The Ebola outbreak of the last few years was particularly tenacious and terrifying. Over 28,000 people were infected by the virus between 2013 and 2016, and over 11,300 died – greater numbers than all other Ebola outbreaks put together.
New research from the University of Nottingham and the University of Massachusetts has shown that the outbreak might have become so deadly because the virus managed to subtly adapt to become even better at infecting humans.

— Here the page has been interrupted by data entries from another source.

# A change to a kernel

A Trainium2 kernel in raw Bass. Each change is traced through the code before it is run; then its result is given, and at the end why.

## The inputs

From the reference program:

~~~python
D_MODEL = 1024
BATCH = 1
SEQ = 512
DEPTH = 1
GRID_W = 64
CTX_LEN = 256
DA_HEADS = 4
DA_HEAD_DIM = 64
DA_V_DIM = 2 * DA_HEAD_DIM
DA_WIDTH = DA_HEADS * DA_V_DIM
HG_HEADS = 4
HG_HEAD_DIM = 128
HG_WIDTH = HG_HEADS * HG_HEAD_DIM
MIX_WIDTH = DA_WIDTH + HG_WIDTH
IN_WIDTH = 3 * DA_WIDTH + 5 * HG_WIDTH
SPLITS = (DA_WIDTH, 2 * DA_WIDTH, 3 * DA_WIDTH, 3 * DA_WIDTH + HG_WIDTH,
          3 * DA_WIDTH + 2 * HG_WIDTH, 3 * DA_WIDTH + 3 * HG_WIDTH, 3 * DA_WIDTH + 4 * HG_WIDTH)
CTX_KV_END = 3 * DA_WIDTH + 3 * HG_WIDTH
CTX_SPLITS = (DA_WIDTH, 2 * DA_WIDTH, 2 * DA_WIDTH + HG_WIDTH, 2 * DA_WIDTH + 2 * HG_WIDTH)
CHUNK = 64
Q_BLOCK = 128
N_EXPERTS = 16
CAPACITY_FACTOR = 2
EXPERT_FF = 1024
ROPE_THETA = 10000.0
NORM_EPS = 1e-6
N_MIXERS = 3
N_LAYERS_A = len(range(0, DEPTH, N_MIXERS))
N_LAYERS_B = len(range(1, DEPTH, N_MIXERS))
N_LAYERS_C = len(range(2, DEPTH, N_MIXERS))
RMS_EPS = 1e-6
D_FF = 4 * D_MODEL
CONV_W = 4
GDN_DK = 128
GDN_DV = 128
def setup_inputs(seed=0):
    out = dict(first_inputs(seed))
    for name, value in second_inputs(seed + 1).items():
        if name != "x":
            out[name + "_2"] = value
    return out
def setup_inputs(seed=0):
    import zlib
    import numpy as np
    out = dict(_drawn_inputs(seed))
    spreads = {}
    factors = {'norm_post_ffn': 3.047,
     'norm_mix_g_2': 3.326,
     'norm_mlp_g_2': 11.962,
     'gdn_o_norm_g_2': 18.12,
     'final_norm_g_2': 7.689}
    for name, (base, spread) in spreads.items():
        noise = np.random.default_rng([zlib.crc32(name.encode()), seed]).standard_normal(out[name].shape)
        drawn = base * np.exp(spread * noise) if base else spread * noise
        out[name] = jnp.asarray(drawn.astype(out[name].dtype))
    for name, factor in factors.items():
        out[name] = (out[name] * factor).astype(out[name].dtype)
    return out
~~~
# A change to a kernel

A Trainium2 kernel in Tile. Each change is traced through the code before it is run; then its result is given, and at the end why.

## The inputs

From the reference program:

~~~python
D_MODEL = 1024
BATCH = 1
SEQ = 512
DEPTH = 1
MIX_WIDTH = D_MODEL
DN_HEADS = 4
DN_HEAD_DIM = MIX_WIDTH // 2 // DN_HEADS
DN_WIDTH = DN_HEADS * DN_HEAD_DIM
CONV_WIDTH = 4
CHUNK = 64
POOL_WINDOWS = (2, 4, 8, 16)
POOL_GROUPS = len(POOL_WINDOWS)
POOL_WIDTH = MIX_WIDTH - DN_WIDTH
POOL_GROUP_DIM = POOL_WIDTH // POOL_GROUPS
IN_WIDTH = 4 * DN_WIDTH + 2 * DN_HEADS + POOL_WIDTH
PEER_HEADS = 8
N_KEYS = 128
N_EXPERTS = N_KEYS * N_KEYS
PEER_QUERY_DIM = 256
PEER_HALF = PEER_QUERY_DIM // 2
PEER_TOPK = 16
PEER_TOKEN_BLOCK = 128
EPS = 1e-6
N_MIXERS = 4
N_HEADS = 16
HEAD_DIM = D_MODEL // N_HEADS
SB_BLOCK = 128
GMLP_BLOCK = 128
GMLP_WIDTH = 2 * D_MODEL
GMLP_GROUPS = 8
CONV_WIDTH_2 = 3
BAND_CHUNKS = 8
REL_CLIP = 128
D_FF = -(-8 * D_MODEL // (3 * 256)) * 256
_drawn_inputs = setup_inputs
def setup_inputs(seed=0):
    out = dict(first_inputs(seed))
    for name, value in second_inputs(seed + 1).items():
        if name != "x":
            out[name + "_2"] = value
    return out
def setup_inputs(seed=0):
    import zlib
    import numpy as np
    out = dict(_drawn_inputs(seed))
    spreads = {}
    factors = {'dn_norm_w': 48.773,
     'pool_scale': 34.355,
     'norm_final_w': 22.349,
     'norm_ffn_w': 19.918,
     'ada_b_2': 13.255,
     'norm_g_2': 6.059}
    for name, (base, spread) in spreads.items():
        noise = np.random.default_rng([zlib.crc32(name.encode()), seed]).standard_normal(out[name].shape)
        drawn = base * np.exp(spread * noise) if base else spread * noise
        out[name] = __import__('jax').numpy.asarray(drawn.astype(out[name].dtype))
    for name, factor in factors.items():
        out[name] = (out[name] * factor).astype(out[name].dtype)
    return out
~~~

Two independent studies, both published on the same day in the journal Cell (here and here), have detailed that the Ebola virus developed a mutation that allowed it to enter human cells more easily.
“There was this belief that Ebola virus essentially never changes,” Dr Kristian Andersen, from The Scripps Research Institute in California and a co-senior author on one of the studies, said in a statement. “But this study tells us that a natural mutation in Ebola virus – which occurred during an outbreak – changed infectivity of human cells.”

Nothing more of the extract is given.